Observability and Turning Your Data into Intelligence

In addition to helping enterprises improve their security posture, a service mesh also greatly improves observability through traces and metrics that allow operators to quickly root cause any failures and ensure resilient applications. Enabling the rapid resolution of performance problems allows DevOps teams to reduce mean time to resolution (MTTR) and optimize engineering efficiency

The broader market trends around observability and advanced analytics with open source technologies are also key to the success of companies adopting service mesh. There are challenges around managing microservices environments, and teams need better ways of identifying the sources of performance issues in order to resolve problems faster and more efficiently. Complex microservices-based applications generate very large amounts of data. Many open source projects are addressing this by making it easier for users to collect data from these environments, and advancements in analytics tools are enabling users to extract the signal from the noise, quickly directing users to the source of performance problems. 

Overcoming this challenge is why we created Aspen Mesh Rapid Resolve. It allows users to see any configuration or policy changes made within Kubernetes clusters, which is almost always the cause of failures. The Rapid Resolve timeline view makes it simple for operators to look back in time to pinpoint any changes that resulted in performance degradation. 

Aspen Mesh Rapid Resolve

This enables Aspen Mesh users to identify root causes, report actions and apply fixing configurations all in one place. For example, the Rapid Resolve suite offers many new features including:

  • Restore: a smarter, machine-assisted way to effectively reduce the set of things an operator or developer has to look through to find the root cause of failure in their environment. Root causing in distributed architectures is hard. Aspen Mesh Restore immediately alerts engineers to any performance outside acceptable thresholds and makes it obvious where any configuration, application or infrastructure changes occurred that are likely to be breaking changes.
  • Replay: a one-stop shop for application troubleshooting and reducing time to recovery. Aspen Mesh Replay gives you the current and the past view of your cluster state, including microservices connectivity, traffic and service health, and relevant events like configuration changes and alerts along the way. This view is great for understanding and diagnosing cascading failures. You can easily roll back in time and detect where a failure started. It's also a good tool for sharing information in larger groups where you can track the health of your cluster visually over time.

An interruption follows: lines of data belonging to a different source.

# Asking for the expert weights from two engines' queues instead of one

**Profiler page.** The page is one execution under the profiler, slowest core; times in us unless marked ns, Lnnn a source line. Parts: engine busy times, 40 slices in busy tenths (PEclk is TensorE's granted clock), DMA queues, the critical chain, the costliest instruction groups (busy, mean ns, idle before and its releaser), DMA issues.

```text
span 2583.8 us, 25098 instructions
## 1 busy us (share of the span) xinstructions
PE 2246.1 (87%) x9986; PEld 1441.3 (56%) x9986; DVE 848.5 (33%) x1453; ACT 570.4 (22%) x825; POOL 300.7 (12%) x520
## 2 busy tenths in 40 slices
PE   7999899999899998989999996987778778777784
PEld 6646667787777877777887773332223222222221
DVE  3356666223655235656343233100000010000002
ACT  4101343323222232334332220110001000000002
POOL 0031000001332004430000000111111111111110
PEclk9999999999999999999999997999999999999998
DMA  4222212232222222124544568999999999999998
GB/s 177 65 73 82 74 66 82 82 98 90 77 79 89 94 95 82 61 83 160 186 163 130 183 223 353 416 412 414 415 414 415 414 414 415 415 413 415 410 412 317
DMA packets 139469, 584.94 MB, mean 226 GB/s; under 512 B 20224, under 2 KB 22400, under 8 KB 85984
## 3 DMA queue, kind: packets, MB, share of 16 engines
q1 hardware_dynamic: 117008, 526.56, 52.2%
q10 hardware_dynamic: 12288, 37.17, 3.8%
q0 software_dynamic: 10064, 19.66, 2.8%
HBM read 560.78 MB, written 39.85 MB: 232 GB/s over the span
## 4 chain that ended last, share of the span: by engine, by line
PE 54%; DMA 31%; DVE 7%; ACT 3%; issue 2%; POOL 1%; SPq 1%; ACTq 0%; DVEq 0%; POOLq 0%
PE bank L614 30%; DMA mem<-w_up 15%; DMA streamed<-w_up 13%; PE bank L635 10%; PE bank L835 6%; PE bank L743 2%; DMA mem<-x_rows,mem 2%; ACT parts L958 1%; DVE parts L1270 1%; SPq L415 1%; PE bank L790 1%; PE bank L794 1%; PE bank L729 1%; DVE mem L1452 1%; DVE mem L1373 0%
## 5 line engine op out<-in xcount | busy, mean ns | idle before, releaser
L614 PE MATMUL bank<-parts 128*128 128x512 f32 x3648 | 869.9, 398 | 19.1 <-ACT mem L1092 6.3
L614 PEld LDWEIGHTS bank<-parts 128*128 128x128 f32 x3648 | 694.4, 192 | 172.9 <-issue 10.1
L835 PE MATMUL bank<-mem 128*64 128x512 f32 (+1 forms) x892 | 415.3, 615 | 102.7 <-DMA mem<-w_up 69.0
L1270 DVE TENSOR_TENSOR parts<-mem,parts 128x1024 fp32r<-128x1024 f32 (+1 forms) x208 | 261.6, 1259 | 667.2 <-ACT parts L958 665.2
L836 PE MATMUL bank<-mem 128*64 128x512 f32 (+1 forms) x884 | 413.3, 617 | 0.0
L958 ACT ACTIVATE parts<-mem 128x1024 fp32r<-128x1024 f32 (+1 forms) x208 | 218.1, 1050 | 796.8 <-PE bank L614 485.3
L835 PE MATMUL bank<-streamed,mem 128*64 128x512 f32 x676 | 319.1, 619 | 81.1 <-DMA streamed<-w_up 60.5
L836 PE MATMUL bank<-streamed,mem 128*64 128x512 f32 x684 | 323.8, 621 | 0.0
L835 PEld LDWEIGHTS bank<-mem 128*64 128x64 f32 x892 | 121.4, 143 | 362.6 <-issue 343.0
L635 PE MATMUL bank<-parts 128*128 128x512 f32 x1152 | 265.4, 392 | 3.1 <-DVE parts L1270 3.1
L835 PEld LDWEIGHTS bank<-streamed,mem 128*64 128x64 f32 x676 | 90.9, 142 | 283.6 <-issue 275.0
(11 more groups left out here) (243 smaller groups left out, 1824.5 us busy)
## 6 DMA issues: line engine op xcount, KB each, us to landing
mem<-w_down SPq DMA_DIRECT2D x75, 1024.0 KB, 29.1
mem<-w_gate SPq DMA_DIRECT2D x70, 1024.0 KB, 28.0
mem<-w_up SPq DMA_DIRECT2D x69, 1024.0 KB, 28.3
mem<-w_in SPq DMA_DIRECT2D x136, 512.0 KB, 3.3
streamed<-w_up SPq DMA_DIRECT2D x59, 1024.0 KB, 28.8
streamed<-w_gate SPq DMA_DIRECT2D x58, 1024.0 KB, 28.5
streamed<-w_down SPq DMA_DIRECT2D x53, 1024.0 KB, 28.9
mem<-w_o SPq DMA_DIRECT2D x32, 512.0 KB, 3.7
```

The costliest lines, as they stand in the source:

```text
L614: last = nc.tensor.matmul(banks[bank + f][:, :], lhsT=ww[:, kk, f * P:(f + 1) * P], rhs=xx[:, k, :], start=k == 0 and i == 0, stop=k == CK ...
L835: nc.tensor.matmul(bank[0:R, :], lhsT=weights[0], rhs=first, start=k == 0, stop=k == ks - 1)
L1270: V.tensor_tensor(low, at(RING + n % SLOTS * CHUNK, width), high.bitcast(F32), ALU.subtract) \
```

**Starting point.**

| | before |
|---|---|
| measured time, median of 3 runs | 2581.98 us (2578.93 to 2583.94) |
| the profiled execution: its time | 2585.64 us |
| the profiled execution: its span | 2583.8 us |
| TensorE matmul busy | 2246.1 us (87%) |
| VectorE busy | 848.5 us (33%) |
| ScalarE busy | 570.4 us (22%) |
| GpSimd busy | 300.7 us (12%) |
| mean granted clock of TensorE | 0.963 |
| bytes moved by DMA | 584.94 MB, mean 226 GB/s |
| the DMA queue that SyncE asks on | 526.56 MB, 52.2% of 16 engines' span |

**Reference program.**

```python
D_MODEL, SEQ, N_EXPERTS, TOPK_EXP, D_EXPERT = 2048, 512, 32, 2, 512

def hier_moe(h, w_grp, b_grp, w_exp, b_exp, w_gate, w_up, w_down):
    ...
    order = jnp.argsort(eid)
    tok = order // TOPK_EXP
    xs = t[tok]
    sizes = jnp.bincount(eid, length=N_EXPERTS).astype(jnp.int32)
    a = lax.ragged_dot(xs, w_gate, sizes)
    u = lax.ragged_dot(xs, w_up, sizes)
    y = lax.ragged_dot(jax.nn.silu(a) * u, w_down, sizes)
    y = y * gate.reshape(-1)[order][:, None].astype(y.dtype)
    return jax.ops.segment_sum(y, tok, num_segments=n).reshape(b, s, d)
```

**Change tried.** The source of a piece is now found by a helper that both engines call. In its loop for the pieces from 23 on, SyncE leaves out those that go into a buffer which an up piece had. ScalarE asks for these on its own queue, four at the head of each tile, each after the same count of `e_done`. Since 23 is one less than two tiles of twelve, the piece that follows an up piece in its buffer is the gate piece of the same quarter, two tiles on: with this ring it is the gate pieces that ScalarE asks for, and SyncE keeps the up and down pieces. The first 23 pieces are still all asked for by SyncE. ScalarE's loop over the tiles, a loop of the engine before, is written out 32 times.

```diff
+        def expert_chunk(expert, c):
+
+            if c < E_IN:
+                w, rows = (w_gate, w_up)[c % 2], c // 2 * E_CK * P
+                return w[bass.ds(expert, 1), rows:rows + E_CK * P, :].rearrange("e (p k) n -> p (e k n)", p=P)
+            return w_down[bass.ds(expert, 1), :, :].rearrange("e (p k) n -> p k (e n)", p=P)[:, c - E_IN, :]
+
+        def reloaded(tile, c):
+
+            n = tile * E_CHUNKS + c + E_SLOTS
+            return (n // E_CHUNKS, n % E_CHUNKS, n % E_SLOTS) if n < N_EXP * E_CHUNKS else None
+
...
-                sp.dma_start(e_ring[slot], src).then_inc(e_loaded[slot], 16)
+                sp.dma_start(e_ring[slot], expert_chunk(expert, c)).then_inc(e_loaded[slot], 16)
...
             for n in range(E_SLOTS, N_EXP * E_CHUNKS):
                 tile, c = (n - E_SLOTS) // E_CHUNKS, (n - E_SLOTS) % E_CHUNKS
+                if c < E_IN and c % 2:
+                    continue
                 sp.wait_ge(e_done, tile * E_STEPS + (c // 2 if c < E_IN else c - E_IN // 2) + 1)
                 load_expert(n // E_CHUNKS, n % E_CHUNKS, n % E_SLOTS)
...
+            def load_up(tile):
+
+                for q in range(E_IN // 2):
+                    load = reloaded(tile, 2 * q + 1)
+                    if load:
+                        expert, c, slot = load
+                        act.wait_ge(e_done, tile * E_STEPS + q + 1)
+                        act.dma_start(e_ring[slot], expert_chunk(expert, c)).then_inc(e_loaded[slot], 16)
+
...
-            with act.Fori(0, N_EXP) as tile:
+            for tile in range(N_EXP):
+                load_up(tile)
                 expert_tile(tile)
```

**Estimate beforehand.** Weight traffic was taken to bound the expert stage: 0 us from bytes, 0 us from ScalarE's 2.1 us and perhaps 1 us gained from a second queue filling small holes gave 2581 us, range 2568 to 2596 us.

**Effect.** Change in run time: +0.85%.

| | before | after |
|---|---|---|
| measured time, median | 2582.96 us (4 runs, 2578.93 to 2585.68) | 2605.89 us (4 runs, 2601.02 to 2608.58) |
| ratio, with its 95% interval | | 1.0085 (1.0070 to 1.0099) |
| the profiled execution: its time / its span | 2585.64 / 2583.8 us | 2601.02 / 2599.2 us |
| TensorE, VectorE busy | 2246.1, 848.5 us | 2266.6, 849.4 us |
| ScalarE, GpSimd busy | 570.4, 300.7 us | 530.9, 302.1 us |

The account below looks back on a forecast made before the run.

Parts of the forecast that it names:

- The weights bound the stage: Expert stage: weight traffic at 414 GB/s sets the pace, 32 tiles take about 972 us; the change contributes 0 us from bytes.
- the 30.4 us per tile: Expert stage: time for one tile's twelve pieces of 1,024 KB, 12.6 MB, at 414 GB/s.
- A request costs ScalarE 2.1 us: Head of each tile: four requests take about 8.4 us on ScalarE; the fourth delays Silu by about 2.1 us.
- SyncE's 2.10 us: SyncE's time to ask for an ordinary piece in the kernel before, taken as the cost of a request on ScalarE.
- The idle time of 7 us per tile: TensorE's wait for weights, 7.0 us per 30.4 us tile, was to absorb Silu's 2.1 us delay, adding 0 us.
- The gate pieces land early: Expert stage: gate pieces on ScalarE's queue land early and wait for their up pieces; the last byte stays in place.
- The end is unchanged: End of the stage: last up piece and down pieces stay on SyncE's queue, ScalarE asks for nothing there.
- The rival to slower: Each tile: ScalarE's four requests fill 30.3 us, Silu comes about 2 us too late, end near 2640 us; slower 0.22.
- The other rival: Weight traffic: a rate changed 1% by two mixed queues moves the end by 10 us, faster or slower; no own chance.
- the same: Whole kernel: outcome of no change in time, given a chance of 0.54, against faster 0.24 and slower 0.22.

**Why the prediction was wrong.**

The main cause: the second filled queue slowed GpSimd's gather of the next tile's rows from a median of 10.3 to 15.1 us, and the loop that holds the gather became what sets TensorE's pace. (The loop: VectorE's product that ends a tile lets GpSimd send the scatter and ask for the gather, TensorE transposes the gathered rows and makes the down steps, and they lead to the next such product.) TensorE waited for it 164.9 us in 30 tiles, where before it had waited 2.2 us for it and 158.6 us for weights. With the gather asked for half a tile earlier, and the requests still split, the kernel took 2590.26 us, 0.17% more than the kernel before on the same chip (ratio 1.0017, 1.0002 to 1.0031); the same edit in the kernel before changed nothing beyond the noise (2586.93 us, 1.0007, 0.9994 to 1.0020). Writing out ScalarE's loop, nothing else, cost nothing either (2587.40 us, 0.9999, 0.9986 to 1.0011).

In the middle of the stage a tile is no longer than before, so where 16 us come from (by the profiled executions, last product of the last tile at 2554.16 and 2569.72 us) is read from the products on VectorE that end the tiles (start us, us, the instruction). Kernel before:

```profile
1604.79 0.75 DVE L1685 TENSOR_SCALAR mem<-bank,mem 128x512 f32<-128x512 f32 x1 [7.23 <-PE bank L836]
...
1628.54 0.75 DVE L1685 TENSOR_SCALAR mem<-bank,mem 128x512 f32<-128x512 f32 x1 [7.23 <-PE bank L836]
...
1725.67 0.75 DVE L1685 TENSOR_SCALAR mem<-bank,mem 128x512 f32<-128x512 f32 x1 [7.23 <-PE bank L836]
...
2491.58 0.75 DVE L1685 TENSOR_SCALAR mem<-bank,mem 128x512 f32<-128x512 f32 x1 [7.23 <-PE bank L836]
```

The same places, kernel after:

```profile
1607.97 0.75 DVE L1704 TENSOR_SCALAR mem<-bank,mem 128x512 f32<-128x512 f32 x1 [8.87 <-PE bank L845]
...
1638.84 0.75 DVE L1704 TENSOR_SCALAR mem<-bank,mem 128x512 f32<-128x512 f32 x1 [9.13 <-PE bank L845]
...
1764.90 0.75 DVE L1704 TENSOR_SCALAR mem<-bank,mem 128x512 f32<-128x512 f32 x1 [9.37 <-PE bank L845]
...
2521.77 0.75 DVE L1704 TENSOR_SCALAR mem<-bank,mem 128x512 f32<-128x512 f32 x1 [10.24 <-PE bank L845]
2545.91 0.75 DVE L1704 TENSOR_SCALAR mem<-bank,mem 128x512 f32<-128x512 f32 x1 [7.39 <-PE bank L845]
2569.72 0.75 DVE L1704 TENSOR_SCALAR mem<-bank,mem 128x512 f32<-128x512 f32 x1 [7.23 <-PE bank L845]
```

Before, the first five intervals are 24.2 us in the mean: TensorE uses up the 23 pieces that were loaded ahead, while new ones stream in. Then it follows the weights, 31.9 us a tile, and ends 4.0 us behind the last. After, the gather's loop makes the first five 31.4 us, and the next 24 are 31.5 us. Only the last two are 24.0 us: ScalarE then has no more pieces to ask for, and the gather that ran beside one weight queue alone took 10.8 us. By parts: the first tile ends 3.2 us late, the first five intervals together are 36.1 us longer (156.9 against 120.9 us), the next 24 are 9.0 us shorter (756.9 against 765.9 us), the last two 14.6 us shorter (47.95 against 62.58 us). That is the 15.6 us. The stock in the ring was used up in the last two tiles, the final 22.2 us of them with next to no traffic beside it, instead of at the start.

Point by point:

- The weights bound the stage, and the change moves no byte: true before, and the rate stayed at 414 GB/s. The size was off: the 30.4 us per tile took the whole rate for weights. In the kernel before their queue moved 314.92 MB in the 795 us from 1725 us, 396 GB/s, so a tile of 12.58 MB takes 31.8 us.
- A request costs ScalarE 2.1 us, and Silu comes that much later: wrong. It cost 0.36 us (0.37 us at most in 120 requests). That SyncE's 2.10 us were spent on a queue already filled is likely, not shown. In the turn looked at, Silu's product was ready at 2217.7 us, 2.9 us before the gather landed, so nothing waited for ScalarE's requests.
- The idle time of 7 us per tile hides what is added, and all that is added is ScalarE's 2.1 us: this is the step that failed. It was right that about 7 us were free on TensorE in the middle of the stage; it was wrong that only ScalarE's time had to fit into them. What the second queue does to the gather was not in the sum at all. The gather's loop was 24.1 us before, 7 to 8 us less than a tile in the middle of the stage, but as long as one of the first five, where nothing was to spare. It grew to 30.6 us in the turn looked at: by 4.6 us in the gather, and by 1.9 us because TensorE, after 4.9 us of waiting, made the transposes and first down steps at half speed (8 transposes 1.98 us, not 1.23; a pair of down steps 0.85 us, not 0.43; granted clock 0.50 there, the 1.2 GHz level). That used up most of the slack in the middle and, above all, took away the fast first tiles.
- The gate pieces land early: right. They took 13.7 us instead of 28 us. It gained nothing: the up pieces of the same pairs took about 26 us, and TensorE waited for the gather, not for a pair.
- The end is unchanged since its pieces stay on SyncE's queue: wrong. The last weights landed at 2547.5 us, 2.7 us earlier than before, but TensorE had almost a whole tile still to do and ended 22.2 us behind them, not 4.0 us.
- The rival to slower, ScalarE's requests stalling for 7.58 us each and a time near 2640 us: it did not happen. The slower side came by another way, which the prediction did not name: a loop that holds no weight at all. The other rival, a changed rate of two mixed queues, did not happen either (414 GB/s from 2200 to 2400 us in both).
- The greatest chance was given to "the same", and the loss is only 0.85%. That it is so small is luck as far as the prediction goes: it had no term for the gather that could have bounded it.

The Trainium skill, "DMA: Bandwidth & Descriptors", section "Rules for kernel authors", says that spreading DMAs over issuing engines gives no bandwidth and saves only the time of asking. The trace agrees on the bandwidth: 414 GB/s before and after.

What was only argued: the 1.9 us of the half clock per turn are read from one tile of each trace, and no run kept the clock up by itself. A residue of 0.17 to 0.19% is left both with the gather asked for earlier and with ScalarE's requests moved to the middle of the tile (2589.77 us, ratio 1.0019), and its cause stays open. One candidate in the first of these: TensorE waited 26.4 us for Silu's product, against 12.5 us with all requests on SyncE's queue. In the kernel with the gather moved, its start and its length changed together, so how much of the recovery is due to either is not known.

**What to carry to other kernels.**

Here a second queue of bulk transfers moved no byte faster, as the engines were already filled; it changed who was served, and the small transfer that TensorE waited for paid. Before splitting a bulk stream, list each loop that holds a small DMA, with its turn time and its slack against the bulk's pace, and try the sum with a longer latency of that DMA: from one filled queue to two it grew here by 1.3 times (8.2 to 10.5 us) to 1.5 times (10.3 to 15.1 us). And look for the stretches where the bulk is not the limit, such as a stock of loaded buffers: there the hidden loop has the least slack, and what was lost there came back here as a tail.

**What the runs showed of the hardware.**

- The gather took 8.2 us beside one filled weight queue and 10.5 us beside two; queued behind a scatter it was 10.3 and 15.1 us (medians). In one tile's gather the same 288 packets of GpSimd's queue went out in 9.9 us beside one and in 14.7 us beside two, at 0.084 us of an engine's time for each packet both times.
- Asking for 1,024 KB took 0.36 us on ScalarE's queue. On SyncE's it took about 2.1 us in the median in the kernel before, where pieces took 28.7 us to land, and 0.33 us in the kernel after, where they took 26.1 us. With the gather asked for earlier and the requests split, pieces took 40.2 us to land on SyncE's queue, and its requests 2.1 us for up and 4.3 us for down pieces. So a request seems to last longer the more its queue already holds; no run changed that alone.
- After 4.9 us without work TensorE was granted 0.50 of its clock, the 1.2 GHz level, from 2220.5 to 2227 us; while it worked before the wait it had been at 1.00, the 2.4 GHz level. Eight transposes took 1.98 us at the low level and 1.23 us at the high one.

The Future of Service Mesh

Companies strive for stability with agility, which allows them to meet the market and users where they are, and thrive even in an uncertain marketplace. According to 451 Research,

“Businesses are employing containers, Kubernetes and microservices as tools that allow them to more quickly respond to customer demands and competitive threats. However, these technologies introduce new and potentially significant management challenges. Advanced organizations have turned to service mesh to help solve some of these problems. Service mesh technology can remove infrastructure burdens from developers, enabling them to focus on creating valuable application features rather than managing the mechanics of microservices communications. But managing the communications layer isn’t the only benefit a service mesh brings to the table. Increasingly, users are recognizing the role service meshes can play in collecting and analyzing important observability data, as well as their ability to support security requirements.”

The adoption of containers, Kubernetes and service mesh is continuing to grow, and both security and observability will be key drivers that increase service mesh adoption in the coming years.